Here’s a real woman for you. Gretel Ehrlich has been hit by lightning, operated her own ranch in Wyoming and been seal and walrus hunting on a monthlong trek in Greenland by dogsled. Her new book, “This Cold Heaven: Seven Seasons in Greenland” (Pantheon) is an internal Iditarod. Does she whine about the cold? No. Do her feet hurt? “Can’t remember.” Is she ever afraid? “What is there to be afraid of?” Ehrlich is a Buddhist, born and raised in Santa Barbara. Buddhists have their own machismo. A “stop whining, stop judging and start living” kind of machismo. It is daunting.

The lines on Ehrlich’s face are daunting. Her weathered skin and complete calm are daunting. The level of certainty she has achieved about herself and her instincts, wherever they may take her, is also daunting. (She’ll write a piece before she knows who will publish it, even if it involves extensive investments of time and money, though she has mortgage payments just like everyone else).
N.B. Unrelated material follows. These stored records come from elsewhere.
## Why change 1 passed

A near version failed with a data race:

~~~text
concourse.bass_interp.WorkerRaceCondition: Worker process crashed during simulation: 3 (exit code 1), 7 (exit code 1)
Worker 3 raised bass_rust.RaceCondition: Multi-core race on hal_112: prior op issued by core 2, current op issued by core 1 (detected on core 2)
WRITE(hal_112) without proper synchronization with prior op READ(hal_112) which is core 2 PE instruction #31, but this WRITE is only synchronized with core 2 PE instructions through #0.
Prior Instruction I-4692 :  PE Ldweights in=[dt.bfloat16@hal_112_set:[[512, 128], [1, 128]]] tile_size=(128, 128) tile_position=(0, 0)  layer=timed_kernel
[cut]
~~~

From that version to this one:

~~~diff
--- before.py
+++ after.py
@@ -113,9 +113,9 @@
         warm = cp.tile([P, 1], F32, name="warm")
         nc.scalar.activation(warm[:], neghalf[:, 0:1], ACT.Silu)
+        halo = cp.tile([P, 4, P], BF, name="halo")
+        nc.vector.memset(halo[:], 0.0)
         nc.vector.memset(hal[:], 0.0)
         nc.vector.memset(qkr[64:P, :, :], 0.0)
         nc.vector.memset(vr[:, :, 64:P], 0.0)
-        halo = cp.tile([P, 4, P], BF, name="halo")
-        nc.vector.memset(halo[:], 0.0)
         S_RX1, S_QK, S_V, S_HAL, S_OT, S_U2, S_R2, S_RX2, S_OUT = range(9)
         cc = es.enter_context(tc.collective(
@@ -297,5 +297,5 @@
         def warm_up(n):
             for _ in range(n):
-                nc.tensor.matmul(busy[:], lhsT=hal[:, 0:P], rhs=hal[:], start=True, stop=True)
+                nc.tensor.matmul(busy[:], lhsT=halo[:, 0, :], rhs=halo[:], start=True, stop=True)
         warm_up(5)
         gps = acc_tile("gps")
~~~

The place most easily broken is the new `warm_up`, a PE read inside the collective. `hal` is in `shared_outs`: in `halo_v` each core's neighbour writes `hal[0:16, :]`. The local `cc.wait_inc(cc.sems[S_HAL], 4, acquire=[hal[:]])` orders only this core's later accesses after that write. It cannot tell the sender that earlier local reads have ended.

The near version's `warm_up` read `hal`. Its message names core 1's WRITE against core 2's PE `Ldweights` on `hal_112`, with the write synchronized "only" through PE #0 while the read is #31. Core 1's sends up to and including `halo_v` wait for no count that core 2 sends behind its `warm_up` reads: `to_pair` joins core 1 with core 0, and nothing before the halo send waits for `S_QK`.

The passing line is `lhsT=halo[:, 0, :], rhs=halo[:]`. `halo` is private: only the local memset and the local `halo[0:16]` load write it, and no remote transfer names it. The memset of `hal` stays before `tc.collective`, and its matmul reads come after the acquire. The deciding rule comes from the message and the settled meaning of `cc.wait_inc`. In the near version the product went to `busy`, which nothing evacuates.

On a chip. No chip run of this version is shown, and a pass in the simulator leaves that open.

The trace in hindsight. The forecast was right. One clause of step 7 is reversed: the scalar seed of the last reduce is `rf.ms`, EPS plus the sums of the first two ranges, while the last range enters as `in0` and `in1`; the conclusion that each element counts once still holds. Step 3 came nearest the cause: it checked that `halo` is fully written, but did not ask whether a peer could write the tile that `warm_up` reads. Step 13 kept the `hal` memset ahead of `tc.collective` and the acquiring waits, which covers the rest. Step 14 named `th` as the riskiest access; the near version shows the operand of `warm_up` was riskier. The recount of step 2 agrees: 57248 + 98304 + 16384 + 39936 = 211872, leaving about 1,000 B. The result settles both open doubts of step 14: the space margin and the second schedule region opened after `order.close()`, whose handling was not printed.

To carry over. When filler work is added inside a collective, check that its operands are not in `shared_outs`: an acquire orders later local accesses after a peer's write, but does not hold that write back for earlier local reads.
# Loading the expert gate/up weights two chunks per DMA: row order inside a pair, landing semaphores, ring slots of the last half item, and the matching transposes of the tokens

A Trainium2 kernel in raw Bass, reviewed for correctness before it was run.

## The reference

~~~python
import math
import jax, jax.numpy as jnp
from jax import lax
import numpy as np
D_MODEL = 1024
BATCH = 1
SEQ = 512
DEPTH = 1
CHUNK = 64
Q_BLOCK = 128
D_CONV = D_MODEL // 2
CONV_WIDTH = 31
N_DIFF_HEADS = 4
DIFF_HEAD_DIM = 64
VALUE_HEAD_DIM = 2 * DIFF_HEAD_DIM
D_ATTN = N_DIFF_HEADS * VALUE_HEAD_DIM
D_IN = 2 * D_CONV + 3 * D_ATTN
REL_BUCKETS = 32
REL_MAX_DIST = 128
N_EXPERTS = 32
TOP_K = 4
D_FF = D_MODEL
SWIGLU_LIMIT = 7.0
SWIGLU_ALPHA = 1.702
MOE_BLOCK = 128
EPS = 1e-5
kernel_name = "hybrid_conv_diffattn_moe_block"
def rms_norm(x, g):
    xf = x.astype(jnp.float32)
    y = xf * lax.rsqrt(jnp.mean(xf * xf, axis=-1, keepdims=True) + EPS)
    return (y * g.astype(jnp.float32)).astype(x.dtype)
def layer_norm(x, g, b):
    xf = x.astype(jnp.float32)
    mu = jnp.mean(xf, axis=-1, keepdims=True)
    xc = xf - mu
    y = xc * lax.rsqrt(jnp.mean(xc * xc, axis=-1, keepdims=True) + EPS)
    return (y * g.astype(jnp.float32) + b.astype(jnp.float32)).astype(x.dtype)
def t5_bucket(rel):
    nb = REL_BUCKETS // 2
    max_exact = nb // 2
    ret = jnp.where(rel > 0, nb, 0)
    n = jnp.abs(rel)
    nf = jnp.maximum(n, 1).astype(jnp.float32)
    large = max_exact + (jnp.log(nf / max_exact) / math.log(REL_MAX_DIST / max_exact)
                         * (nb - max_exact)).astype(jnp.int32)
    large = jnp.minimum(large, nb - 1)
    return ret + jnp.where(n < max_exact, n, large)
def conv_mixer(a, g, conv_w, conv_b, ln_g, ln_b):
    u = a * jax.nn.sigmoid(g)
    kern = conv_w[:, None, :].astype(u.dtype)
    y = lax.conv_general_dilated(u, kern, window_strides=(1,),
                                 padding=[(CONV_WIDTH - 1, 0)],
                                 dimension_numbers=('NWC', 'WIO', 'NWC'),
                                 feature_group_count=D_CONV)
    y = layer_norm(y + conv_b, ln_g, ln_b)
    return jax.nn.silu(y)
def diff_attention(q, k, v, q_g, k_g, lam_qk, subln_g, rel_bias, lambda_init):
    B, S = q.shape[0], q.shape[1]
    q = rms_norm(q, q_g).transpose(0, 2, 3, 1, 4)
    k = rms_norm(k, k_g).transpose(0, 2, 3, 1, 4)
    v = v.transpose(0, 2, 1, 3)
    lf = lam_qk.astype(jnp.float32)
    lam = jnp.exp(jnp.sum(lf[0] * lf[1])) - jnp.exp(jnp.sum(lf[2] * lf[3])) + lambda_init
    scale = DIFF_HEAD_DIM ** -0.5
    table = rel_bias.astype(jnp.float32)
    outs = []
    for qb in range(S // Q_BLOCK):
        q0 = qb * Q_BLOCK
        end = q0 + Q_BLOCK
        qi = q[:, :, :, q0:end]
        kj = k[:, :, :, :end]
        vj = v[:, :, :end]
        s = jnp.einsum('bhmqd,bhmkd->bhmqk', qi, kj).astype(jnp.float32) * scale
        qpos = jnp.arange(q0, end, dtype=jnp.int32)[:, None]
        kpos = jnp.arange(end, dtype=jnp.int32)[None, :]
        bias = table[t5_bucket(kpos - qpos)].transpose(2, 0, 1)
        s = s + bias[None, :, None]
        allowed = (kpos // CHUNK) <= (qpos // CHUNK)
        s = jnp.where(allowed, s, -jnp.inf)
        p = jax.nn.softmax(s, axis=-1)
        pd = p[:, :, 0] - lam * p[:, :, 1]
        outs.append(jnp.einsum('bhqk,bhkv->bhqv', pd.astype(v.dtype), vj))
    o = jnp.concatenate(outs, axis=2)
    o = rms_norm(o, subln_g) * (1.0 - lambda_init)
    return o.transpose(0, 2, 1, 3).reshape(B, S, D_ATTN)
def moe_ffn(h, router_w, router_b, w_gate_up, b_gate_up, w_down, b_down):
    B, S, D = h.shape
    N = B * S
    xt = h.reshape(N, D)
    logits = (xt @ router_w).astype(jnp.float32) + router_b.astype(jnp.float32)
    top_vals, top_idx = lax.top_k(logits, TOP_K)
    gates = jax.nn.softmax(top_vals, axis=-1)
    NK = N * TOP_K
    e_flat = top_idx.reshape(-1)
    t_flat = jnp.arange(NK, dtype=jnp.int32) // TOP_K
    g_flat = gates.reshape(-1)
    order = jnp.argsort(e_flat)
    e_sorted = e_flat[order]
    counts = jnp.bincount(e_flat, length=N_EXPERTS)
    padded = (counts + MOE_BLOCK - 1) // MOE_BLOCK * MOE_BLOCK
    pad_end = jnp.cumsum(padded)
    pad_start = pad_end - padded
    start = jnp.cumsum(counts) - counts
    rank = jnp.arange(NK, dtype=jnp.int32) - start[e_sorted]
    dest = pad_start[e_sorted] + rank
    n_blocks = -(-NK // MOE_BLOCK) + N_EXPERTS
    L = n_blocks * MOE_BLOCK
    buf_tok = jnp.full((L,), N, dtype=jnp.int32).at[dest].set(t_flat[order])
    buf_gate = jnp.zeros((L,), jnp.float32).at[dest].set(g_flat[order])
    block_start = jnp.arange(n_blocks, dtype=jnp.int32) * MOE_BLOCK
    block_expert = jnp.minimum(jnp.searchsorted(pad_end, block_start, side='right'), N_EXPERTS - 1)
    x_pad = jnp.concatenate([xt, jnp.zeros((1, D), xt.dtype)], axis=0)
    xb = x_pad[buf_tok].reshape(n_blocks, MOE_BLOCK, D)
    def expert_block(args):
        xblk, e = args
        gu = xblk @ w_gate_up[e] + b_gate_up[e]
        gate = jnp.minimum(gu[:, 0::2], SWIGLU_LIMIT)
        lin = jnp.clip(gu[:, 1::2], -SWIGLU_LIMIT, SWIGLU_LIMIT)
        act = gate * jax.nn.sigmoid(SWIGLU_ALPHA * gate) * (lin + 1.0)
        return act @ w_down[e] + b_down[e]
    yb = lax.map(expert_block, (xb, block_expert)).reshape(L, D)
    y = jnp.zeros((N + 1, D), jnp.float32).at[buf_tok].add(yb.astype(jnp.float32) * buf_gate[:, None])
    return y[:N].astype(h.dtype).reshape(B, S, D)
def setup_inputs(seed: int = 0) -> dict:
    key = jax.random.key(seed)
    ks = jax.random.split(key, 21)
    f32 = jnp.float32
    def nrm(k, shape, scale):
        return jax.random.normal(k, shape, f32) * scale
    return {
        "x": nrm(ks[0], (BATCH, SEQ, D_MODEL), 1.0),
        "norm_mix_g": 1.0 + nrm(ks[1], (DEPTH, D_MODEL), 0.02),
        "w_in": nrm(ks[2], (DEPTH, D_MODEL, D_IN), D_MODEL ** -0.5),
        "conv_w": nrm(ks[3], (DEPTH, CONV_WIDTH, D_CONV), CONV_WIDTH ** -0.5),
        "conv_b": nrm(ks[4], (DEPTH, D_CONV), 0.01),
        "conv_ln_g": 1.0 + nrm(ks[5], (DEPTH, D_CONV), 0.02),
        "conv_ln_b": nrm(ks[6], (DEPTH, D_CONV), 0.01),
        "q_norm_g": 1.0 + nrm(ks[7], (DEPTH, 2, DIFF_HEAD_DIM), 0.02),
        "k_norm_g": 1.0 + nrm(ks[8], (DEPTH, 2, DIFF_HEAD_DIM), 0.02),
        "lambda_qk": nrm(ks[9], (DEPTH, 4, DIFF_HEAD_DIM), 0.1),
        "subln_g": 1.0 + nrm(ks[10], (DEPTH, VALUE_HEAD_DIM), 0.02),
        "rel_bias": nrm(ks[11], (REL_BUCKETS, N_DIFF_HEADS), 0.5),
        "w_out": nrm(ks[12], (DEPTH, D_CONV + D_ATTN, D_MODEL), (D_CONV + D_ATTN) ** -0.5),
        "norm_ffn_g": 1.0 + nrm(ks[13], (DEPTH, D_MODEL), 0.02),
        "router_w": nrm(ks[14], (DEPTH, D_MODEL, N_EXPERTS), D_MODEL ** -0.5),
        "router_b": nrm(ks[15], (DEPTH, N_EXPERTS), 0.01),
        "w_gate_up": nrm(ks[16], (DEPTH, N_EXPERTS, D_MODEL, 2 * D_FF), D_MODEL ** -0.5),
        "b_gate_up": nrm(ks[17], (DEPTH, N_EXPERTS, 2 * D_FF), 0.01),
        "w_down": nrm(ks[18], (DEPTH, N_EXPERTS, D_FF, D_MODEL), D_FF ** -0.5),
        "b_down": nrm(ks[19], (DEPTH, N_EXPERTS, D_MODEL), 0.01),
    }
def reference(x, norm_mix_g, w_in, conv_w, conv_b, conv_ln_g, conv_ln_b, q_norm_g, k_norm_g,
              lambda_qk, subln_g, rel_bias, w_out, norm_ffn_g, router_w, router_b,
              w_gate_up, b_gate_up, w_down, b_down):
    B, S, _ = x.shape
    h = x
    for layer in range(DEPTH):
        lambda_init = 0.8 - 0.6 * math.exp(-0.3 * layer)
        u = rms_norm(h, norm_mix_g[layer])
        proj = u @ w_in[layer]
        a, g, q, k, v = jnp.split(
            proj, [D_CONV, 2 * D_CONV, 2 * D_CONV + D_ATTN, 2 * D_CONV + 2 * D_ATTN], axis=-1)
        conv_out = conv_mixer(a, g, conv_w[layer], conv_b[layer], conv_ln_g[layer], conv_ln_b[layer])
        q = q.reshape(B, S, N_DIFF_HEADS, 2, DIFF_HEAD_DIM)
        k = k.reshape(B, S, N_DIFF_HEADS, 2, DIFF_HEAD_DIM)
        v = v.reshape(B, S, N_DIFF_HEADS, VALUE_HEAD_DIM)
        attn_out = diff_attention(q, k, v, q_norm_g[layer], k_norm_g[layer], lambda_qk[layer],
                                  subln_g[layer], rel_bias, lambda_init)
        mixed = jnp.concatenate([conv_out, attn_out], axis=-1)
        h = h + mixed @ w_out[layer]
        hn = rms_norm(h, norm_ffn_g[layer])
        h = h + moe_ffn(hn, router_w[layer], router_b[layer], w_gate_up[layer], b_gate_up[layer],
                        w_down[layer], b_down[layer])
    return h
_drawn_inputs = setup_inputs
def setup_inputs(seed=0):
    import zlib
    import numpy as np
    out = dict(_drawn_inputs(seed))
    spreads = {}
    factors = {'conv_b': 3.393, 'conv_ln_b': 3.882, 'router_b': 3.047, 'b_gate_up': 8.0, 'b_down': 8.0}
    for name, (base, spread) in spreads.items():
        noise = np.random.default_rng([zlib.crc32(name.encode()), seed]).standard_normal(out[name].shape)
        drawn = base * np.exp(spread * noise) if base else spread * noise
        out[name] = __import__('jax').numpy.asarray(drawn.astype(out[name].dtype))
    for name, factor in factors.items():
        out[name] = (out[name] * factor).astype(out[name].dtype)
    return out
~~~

When Ehrlich fell in love with Greenland almost 10 years ago, she had already lived many lives. She’d written 11 books, won prizes ranging from an NEA Creative Writing Fellowship in 1981 to a Guggenheim in 1988, and her work had been anthologized in just about every collection of Western literature. A regular contributor to Harper’s, she had established a reputation on both coasts as a Western writer in love with open spaces, horses and dogs, and an adventurous traveler with a clear but painterly eye.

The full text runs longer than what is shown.